Over the last ten years a "Cloud First" approach to IT infrastructure has become the default choice, promising scalability, flexibility, and cost efficiency. Both public and private sector organisations embraced the public cloud for its quick setup and global accessibility, making it the backbone of digital transformation strategies. However, our recent research reveals a growing shift away from this approach. A striking 52% of organisations now plan to host and deliver their AI applications on-premise or through colocation facilities rather than relying solely on the public cloud. This movement is fuelled by three primary needs that the cloud often struggles to meet for AI workloads: real-time processing capabilities, control and security.
The reality of cloud costs and latency for AI
The initial appeal of the public cloud is undeniable. With no upfront CAPEX and theoretically infinite scalability, it offers flexibility to adjust computing resources as needed. However, as companies scale their AI operations, the financial reality doesn’t always match the promise. Our research found that 77% of organisations reported operating costs in the public cloud were higher than expected, and 63% indicated that their overall cloud costs exceeded those of their previous non-cloud setup. For data-intensive AI workloads, the monthly costs can quickly add up, sometimes reaching unsustainable levels.
Real-time processing needs are another critical factor. AI applications such as financial trading systems, and customer service chatbots require instantaneous data processing and low latency. In our study, 36% of those repatriating applications cited the need for faster data transfer for real-time applications as a key reason for moving away from the cloud. Local or edge data centres allow businesses to process data closer to the source, enabling faster, more efficient processing compared to the latency often experienced when using the public cloud.
Data sovereignty and control: a critical factor
Beyond cost and latency, data control is a key consideration driving companies away from the cloud. Many AI applications handle sensitive data, requiring compliance with regulatory standards such as the Data Protection Act in the UK, GDPR in Europe, or indeed HIPAA for healthcare data in the US. 41% of survey respondents cited security and compliance concerns as reasons for reconsidering the public cloud. In a public cloud environment, data is often distributed across multiple locations, making it difficult to ensure compliance with location-specific regulations and creating challenges in data oversight.
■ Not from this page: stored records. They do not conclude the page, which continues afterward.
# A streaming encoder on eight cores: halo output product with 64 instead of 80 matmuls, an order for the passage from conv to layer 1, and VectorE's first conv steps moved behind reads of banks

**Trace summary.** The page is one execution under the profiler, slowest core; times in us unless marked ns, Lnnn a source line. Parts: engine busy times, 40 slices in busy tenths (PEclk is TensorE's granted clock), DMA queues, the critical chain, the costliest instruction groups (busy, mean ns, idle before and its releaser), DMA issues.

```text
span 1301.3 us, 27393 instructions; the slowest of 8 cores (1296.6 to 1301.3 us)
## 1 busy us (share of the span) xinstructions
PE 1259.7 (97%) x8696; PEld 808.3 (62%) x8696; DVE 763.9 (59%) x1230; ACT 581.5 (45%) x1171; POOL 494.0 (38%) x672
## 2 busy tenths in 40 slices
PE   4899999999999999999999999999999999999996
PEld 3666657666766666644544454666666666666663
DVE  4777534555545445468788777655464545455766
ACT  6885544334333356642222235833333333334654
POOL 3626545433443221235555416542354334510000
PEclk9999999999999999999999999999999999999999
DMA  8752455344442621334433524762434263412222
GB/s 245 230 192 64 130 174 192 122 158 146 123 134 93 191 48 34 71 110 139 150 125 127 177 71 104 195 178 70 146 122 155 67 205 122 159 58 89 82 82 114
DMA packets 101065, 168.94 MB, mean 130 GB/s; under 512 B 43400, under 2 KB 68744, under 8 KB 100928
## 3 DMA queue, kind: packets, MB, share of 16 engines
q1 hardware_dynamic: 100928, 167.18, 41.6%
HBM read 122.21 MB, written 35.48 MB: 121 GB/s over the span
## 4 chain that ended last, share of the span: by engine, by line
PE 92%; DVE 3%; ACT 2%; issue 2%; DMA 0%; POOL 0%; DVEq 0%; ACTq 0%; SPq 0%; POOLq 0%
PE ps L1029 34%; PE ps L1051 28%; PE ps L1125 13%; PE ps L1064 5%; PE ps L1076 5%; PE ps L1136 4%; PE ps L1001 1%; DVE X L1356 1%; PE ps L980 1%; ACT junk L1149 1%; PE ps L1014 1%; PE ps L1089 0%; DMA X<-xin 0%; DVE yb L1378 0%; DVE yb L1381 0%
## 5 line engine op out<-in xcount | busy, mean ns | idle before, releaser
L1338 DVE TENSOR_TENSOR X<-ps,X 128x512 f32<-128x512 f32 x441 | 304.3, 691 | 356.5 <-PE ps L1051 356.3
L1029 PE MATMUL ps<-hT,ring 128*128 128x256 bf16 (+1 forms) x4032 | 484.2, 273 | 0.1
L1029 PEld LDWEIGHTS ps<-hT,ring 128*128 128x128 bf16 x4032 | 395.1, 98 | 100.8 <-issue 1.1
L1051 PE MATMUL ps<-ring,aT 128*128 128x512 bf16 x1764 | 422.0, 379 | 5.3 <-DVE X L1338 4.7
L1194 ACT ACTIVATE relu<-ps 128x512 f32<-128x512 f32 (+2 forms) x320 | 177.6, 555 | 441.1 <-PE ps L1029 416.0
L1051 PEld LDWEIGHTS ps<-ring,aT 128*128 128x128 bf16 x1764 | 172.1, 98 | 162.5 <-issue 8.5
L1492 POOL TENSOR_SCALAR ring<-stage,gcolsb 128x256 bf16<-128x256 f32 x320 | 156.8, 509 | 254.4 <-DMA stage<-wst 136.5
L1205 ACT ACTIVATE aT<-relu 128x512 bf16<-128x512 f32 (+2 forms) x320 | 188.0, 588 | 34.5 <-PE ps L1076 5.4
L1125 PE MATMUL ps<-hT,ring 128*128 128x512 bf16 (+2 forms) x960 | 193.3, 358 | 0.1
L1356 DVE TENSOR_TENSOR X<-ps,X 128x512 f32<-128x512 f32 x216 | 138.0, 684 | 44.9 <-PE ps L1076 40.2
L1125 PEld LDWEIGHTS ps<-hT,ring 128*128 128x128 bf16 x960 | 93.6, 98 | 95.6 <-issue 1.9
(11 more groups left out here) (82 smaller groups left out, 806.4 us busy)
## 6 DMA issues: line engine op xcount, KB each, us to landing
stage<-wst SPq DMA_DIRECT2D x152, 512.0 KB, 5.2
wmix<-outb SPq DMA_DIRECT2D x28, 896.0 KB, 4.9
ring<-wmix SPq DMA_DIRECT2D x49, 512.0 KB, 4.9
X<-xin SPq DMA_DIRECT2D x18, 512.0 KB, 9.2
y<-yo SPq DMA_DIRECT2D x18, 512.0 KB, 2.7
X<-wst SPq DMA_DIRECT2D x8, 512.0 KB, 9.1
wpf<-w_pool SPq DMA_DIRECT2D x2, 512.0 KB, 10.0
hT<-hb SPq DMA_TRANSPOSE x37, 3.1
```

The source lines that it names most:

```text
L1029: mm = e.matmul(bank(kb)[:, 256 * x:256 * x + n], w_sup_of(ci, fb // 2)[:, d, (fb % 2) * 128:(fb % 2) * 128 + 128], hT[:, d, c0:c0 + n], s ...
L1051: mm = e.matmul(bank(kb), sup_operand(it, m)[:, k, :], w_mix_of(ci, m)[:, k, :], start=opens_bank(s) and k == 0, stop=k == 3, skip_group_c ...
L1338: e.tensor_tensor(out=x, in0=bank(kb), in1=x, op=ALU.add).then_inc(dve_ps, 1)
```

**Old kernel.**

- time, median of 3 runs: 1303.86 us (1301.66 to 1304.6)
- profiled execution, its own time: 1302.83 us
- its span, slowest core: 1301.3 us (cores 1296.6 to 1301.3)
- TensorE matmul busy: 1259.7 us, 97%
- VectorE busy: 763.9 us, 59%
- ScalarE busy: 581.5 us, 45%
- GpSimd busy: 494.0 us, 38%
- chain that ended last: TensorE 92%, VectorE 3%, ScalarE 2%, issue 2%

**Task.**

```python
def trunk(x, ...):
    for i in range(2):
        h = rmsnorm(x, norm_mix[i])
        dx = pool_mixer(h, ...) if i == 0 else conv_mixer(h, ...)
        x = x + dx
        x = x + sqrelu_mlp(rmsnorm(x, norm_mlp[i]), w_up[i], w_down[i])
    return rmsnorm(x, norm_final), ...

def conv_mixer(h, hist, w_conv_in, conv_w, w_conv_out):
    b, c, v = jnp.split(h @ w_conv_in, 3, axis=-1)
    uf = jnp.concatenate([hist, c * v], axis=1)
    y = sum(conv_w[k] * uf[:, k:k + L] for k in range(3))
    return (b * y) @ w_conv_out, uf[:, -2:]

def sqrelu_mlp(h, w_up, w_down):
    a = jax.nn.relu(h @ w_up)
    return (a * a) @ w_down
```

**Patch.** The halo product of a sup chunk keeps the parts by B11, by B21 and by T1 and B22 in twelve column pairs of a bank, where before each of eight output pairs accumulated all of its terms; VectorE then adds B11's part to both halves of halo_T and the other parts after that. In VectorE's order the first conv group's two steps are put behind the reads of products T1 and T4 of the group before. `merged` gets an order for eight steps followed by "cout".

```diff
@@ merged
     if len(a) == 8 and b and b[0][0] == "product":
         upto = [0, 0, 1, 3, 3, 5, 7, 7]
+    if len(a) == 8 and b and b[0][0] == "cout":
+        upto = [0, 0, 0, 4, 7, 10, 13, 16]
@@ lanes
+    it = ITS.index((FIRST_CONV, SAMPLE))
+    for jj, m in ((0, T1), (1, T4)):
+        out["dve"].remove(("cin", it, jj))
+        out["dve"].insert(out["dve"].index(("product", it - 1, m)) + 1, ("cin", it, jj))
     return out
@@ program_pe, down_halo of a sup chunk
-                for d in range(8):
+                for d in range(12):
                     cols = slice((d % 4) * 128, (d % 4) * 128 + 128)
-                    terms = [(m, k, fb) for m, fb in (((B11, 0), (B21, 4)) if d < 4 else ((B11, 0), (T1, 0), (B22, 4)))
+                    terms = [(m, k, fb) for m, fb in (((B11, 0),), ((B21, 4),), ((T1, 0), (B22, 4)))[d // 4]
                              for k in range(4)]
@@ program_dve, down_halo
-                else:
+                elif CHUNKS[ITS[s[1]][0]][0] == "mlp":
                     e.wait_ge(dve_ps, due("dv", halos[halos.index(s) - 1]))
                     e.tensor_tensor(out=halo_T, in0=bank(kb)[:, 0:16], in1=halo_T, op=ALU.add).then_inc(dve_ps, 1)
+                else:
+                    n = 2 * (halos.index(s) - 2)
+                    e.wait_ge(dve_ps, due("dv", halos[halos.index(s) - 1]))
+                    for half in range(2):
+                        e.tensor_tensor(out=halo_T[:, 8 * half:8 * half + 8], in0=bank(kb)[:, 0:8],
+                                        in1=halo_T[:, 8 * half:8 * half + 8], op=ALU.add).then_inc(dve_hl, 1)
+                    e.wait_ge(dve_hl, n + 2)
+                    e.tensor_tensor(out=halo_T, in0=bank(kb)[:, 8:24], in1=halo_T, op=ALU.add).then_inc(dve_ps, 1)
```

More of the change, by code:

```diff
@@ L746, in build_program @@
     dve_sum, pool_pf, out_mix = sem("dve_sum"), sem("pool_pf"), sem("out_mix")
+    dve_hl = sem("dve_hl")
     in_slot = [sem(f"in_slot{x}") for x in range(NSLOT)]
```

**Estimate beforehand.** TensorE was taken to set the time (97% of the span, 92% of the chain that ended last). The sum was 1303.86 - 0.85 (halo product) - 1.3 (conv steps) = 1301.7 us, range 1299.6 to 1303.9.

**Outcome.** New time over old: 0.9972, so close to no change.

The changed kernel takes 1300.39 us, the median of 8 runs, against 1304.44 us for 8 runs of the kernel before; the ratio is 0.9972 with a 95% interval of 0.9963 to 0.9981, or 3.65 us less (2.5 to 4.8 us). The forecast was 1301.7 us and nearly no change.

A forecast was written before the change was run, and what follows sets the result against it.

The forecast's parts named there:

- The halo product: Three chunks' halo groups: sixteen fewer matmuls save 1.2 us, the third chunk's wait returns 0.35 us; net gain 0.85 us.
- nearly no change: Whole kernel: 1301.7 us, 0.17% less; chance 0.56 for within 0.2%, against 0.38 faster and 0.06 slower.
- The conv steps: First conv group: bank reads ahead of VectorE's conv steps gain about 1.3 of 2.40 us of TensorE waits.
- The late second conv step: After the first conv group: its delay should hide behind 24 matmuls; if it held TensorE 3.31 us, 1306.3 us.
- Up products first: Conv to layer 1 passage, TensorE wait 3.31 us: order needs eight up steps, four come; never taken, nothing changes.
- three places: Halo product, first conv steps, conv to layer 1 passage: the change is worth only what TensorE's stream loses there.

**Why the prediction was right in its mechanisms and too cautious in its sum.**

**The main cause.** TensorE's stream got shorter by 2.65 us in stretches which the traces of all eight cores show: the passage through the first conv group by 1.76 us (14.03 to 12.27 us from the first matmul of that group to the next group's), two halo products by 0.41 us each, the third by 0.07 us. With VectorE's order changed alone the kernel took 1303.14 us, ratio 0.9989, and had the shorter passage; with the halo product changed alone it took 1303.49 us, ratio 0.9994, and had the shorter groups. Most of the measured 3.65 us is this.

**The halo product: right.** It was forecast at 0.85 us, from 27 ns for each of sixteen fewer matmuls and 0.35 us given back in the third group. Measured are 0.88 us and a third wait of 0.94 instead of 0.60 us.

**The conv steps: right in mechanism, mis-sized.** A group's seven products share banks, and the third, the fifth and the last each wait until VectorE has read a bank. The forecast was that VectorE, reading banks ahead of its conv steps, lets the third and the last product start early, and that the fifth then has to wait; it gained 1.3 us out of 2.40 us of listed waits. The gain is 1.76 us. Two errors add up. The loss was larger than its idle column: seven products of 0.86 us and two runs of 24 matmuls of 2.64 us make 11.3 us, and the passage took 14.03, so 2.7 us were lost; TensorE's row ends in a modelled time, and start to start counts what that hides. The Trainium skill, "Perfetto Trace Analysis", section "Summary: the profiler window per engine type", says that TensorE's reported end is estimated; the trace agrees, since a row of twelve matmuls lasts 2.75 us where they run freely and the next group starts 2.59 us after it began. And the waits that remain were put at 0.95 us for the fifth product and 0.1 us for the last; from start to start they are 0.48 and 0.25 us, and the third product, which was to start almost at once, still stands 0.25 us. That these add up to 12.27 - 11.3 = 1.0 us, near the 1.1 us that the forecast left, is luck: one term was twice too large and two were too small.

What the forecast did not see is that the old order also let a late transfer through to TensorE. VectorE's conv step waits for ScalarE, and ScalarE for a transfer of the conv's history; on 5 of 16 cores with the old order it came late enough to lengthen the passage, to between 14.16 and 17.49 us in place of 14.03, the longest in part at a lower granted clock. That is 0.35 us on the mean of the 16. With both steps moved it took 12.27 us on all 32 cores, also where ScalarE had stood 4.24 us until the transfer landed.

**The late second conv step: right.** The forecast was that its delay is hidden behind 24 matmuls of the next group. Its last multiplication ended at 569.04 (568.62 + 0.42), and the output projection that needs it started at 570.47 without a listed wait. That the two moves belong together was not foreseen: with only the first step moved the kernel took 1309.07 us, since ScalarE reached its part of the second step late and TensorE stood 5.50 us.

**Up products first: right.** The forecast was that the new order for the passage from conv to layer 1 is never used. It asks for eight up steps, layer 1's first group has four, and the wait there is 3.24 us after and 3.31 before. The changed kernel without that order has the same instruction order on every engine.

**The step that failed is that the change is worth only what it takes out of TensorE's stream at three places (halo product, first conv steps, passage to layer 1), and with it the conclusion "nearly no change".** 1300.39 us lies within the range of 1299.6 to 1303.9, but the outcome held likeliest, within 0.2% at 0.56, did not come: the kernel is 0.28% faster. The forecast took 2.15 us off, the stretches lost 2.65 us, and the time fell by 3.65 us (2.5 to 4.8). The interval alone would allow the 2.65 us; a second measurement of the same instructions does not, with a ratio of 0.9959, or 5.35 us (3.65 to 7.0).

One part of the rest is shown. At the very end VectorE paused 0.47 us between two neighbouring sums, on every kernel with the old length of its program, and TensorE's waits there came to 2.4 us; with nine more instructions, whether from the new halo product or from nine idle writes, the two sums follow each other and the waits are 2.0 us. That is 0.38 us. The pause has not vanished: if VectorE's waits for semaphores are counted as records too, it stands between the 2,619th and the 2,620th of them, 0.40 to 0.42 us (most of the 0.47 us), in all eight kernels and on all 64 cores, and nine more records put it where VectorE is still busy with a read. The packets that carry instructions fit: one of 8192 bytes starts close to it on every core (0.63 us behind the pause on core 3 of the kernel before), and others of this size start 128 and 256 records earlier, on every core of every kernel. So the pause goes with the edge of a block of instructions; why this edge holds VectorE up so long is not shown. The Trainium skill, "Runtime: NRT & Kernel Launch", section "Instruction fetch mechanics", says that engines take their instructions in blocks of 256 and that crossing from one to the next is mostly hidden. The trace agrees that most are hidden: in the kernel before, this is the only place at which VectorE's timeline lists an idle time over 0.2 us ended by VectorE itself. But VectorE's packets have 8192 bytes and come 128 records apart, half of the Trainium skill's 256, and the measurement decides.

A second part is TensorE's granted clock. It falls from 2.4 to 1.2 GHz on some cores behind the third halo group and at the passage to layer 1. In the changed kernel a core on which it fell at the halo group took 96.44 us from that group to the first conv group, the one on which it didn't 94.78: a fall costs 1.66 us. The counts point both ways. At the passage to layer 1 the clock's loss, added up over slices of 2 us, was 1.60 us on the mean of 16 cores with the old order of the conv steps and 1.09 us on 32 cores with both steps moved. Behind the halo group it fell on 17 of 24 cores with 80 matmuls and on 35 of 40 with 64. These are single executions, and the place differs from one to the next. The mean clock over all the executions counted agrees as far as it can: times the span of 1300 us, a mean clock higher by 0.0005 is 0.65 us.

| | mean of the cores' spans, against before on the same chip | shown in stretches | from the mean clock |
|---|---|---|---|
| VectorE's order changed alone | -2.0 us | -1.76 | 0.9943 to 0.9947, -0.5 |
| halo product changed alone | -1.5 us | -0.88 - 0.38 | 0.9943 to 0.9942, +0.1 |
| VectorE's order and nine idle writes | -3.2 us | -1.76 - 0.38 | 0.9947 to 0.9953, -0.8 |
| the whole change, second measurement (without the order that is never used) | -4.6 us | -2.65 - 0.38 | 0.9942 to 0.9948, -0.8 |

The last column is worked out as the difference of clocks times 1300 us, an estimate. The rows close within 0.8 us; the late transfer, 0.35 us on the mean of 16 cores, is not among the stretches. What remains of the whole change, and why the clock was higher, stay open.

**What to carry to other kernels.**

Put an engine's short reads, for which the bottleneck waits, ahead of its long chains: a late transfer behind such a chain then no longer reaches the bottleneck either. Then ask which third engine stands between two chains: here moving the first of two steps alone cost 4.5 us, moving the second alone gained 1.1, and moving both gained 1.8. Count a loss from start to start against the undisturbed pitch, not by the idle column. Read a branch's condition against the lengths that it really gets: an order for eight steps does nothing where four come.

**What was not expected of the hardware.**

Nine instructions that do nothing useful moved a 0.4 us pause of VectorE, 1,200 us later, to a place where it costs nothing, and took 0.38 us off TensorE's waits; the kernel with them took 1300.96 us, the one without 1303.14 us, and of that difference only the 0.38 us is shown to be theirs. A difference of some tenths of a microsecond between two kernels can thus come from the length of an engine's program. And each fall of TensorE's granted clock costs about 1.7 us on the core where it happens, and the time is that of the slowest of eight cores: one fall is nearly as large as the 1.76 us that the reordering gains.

By using on-premise or colocation data centres, organisations can maintain greater control over their data, meeting regulatory requirements with confidence. This capability is especially attractive to sectors such as healthcare, finance and government, where compliance with strict regulations is essential. 39% of respondents bringing applications back on-premise expressed concerns over the lack of control and customisation in the public cloud, which can be particularly problematic in highly regulated environments.
Local data centres: a viable solution for AI's unique demands
Given these challenges, edge data centres are emerging as the preferred choice for hosting AI applications. Colocation data centres, in particular, offer companies the benefit of local control without the substantial CAPEX required to establish a private data centre. They provide facilities optimised for AI, with power and cooling systems capable of supporting the intensive processing power required by AI workloads. This setup allows organisations to handle their AI applications cost-effectively and with the performance levels necessary for real-time processing, while avoiding the spiralling costs often associated with scaling in the public cloud.
A fundamental reset for IT infrastructure strategy
The shift towards on-premise and colocation for AI workloads could indicate a fundamental shift in cloud strategy. A decade of cloud-first enthusiasm is now giving way to a more nuanced view of IT infrastructure. With 67% of IT decision makers indicating they wished they had taken a hybrid approach from the outset, our findings suggest that a mixed model - utilising both the cloud for less intensive applications and local data centres for high-performance workloads - could be a more practical approach. As companies rethink their cloud strategy, this shift could have ripple effects across the IT infrastructure industry.
While the public cloud remains valuable, especially for specific workloads, AI’s requirements for substantial data storage, real-time processing, and regulatory oversight are driving companies to reconsider their approach. The insights from our research underscore the importance of building an IT infrastructure that is flexible and adaptable to each application’s unique needs. This evolving trend highlights a potential turning point in the relationship between cloud and on-premise infrastructure, one that will reshape the future of IT in a world where AI applications demand ever-greater performance, efficiency, and control.